**Problem to solve**
In the data below, find every line with the word "rank" and copy it.

**Records shown**
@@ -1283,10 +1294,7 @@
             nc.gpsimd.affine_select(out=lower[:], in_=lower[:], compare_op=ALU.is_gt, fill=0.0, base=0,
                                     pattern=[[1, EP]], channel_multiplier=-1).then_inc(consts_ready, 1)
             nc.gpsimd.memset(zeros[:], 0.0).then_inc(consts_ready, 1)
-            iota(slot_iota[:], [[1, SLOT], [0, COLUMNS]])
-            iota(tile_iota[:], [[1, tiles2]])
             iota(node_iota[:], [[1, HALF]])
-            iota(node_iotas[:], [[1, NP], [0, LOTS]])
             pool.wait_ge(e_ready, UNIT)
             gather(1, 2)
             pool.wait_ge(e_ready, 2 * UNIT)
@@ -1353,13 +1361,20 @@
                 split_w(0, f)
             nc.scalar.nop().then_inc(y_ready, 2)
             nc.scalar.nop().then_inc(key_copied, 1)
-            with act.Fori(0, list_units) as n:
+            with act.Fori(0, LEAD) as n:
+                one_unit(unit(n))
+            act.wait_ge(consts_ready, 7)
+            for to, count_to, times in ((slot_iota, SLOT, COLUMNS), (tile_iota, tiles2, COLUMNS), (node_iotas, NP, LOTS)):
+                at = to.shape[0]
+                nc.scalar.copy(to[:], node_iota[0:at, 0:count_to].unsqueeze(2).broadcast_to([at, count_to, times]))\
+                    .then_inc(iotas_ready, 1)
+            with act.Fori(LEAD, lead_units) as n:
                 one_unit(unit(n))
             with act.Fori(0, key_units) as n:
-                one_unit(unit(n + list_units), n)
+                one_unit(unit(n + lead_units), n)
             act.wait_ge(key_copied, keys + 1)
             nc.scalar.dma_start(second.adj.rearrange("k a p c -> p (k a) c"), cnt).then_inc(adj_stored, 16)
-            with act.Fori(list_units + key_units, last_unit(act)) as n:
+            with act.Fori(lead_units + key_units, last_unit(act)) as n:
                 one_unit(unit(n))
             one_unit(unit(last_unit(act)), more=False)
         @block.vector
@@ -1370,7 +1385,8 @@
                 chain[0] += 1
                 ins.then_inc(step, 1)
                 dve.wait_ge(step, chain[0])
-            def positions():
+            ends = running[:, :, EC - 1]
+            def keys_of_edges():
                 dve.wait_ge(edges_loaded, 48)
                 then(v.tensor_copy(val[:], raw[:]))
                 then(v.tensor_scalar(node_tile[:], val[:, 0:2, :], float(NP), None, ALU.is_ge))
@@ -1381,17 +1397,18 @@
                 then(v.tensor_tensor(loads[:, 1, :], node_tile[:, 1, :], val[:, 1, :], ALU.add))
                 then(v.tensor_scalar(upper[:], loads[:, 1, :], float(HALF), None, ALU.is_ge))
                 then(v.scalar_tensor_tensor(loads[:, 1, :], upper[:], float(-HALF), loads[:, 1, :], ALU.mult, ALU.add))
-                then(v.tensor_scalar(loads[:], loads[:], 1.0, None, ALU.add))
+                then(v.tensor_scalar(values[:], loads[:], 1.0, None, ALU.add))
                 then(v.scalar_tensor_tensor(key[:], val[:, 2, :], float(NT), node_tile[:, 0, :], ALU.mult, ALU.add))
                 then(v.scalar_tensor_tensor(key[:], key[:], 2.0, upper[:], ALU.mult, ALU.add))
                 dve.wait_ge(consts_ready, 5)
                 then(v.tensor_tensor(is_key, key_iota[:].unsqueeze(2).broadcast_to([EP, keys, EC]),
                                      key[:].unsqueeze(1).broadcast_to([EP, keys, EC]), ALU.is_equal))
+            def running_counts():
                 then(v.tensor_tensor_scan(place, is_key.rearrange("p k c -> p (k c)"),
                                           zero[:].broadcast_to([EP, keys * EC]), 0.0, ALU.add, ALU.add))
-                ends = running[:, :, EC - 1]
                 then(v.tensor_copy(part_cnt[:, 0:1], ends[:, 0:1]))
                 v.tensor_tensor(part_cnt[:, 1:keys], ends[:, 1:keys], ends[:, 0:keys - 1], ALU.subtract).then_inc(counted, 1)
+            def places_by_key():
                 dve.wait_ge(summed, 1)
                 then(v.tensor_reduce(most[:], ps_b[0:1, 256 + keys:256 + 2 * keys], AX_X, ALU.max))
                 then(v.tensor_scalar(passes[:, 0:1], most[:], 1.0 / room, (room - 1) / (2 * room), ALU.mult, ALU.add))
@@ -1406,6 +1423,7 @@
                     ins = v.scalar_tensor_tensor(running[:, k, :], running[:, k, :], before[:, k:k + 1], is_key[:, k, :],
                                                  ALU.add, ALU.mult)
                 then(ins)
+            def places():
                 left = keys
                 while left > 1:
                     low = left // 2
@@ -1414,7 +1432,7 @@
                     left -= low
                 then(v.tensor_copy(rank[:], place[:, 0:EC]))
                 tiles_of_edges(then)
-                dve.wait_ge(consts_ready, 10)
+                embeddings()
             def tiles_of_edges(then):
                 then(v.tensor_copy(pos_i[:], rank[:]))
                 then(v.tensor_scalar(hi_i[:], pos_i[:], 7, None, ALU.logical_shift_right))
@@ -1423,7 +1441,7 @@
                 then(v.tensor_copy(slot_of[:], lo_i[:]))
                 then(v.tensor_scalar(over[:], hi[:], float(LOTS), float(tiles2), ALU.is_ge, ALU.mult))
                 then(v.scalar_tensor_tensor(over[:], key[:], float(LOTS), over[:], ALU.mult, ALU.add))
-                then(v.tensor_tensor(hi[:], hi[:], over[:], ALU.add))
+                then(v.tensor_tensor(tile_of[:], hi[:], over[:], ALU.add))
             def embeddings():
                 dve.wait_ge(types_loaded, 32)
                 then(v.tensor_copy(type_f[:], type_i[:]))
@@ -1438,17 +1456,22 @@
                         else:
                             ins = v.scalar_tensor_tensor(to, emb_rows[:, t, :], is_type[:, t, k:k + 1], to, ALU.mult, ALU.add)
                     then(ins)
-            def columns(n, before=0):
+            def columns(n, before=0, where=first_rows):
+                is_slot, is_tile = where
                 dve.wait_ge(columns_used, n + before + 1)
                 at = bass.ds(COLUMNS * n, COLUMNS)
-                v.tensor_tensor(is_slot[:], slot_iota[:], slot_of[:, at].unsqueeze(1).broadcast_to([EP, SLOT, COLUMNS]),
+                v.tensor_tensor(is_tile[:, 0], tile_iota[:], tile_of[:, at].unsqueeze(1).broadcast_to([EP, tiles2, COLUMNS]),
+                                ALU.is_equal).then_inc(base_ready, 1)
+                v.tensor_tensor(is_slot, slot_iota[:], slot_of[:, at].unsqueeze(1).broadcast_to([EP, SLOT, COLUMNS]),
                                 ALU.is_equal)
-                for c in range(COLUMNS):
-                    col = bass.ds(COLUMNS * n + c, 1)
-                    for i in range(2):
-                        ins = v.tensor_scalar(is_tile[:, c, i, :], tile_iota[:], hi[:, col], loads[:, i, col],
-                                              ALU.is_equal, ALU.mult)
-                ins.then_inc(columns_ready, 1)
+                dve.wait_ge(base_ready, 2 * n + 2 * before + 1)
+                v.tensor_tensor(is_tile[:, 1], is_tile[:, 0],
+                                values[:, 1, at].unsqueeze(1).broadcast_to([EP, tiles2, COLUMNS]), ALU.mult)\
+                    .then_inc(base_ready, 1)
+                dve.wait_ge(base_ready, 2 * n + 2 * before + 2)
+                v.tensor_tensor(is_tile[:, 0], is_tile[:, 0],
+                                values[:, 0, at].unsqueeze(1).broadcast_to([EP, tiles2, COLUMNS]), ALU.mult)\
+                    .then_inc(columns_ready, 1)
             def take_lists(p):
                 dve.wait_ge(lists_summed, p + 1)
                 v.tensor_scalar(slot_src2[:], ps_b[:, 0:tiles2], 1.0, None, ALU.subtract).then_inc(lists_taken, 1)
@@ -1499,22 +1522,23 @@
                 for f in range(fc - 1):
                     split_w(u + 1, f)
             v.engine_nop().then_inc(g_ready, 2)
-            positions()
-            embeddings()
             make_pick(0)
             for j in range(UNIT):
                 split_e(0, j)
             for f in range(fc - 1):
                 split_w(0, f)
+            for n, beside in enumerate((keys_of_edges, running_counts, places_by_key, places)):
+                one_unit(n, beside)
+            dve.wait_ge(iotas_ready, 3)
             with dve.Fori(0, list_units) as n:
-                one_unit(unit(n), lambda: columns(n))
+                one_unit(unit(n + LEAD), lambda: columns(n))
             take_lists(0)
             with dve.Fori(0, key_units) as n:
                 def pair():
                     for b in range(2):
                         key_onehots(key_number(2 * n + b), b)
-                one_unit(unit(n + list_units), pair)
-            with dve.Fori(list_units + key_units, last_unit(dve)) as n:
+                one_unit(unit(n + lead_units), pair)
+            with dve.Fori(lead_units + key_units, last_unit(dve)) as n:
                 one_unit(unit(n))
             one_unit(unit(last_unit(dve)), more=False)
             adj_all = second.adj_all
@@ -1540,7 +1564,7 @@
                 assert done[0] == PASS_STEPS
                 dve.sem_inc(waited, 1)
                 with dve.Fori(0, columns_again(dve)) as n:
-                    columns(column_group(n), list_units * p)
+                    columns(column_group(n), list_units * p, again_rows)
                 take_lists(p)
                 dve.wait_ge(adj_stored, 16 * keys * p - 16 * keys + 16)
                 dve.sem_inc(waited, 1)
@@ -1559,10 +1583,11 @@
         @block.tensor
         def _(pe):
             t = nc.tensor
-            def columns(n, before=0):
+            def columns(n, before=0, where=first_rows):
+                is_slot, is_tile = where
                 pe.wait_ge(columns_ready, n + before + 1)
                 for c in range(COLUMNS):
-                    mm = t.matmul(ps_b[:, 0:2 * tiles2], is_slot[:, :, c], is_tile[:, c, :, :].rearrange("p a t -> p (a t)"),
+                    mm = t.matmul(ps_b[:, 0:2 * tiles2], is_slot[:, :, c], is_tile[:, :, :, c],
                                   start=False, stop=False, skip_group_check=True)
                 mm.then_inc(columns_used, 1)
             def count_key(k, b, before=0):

**Response area**
                 then(v.tensor_copy(rank[:], place[:, 0:EC]))
                 then(v.tensor_copy(pos_i[:], rank[:]))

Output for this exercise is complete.